Understanding glycolysis has direct practical value:

• Carbohydrate intake matters. Since glucose and glycogen are the fuels for glycolysis, adequate carbohydrate consumption supports the energy supply for moderate to high-intensity therapeutic exercise.
• Rest intervals have a physiological basis. The burning sensation during high-intensity exercises reflects H⁺ accumulation. Rest periods allow clearance of H⁺ and restoration of pH — physiologically necessary, not just comfortable.
• Fitness improves metabolic efficiency. As aerobic fitness improves, the body becomes better at using oxygen, reducing reliance on anaerobic glycolysis at any given exercise intensity. This is why rehabilitation becomes progressively more comfortable as fitness improves.

Conclusion

Glycolysis is the foundational energy pathway of muscle — ancient, efficient, and essential. It bridges the worlds of carbohydrate nutrition and muscular performance, operating in both aerobic and anaerobic conditions to keep muscles fueled across a wide range of exercise intensities.

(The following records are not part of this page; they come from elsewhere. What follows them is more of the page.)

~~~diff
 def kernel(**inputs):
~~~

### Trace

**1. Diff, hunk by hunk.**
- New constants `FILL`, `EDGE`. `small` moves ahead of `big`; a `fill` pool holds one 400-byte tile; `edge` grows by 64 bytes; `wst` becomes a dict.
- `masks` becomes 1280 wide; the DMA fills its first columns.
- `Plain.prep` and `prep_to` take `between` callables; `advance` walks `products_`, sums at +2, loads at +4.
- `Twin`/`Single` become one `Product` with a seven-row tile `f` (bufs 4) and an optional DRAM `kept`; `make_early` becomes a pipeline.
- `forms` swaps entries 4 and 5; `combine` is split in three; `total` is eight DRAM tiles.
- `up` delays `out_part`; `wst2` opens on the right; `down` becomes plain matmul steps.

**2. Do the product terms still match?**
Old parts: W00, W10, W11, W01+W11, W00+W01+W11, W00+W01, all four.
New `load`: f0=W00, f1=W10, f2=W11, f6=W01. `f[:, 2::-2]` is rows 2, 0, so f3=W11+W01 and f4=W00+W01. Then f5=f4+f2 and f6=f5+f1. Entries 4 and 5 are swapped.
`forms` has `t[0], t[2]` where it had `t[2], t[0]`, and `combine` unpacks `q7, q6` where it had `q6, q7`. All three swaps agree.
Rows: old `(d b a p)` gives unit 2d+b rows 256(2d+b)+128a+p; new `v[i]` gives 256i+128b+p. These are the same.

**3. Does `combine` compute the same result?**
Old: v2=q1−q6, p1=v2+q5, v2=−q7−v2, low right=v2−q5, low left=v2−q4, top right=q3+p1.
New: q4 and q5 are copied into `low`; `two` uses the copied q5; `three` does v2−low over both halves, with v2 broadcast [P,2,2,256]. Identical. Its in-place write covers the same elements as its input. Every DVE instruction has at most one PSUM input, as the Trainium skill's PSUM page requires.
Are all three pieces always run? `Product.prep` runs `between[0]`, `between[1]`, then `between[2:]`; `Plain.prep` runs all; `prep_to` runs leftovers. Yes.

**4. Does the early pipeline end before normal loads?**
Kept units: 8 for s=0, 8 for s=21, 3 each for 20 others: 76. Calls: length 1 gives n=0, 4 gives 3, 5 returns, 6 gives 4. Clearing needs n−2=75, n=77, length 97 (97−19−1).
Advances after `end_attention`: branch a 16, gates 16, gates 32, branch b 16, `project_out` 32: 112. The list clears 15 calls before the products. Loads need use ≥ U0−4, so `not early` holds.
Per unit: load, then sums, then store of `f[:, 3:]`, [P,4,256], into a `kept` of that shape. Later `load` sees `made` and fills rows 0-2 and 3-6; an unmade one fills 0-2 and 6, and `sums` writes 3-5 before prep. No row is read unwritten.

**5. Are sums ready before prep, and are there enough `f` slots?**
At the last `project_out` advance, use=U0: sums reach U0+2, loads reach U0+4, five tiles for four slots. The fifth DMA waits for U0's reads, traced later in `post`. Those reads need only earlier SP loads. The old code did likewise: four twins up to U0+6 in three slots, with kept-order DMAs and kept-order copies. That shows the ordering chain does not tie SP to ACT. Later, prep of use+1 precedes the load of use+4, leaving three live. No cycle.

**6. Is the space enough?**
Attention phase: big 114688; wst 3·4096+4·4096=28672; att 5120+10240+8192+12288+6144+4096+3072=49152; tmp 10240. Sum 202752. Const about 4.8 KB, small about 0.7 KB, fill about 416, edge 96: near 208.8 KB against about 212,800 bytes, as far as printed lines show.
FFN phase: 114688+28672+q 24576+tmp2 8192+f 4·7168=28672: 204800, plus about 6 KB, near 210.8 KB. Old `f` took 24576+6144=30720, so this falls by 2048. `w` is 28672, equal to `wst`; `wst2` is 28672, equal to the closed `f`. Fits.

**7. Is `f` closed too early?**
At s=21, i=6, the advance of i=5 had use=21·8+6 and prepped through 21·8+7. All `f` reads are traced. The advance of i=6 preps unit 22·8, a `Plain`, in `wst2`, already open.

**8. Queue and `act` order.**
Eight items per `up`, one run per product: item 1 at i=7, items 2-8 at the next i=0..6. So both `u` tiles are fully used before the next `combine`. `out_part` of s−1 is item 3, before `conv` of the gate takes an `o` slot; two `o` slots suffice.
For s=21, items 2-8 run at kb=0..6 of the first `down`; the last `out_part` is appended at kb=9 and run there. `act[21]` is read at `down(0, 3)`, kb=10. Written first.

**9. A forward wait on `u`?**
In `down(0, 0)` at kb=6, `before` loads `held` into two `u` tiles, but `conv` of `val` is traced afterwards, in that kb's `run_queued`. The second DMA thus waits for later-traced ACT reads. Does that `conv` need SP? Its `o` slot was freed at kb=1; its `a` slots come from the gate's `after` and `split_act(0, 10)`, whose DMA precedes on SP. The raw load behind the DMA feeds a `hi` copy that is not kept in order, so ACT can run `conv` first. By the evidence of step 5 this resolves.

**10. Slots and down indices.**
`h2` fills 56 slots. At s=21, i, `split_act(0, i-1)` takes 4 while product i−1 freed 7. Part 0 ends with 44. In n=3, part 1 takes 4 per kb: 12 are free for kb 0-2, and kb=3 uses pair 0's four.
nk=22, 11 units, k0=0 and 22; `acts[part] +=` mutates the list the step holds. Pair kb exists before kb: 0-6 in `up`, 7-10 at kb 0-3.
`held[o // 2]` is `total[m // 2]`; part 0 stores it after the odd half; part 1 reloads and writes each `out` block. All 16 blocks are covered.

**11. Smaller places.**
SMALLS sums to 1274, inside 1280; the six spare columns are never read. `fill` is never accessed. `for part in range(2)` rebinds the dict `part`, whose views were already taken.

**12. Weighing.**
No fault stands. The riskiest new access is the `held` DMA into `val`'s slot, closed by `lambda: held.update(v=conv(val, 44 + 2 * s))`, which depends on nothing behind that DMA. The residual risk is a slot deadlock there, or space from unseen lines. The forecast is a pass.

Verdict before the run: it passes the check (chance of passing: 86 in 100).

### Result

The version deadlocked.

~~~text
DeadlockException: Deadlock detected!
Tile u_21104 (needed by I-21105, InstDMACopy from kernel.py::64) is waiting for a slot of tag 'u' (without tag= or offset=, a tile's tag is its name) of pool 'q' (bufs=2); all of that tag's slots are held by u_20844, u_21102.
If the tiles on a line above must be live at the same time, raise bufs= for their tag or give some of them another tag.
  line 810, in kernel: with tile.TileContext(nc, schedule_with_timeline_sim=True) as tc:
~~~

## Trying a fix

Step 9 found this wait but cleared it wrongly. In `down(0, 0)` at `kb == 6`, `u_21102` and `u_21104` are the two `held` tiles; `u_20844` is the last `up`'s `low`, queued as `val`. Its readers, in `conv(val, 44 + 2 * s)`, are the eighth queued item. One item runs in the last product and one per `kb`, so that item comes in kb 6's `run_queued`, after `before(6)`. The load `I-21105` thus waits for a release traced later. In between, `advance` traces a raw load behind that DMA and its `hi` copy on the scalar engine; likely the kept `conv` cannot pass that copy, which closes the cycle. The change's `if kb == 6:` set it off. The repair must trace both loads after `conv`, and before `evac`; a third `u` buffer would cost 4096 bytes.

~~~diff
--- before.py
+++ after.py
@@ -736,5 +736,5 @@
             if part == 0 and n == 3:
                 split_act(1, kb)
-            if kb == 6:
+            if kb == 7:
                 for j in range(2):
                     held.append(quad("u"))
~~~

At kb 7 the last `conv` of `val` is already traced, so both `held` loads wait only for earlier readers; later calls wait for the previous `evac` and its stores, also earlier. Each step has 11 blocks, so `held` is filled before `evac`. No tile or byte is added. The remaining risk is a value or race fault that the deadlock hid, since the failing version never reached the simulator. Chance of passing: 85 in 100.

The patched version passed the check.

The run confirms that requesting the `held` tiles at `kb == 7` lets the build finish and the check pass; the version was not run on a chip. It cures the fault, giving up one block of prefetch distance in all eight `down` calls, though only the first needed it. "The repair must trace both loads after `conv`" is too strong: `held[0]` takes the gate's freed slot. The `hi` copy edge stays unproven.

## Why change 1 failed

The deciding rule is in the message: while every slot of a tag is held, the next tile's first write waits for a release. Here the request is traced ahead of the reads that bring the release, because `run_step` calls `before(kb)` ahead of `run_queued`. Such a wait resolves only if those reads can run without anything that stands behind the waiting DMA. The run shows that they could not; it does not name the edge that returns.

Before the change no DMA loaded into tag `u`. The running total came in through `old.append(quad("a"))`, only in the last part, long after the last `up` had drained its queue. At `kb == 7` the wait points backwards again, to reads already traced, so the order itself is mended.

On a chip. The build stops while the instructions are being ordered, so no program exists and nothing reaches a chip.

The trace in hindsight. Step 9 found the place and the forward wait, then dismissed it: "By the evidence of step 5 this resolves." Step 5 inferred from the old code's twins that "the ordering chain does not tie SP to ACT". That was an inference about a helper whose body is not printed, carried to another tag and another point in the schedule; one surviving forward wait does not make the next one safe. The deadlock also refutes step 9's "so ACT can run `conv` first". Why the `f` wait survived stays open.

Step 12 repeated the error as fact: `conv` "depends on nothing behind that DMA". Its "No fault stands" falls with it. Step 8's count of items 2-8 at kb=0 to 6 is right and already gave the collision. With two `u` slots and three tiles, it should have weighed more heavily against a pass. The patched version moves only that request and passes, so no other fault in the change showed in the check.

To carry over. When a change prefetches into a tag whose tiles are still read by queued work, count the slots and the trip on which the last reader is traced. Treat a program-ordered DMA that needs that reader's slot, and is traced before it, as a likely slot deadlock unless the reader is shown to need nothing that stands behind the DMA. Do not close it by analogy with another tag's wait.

For physical therapy practitioners and patients, glycolysis is the biochemical language beneath the experience of burning muscles, fatigue, and recovery. Understanding it transforms rehabilitation from a series of instructions into a scientifically grounded journey through the body’s own energy systems.

Disclaimer: This article is for educational purposes only and does not constitute medical advice. Always consult a qualified healthcare professional for personal health concerns.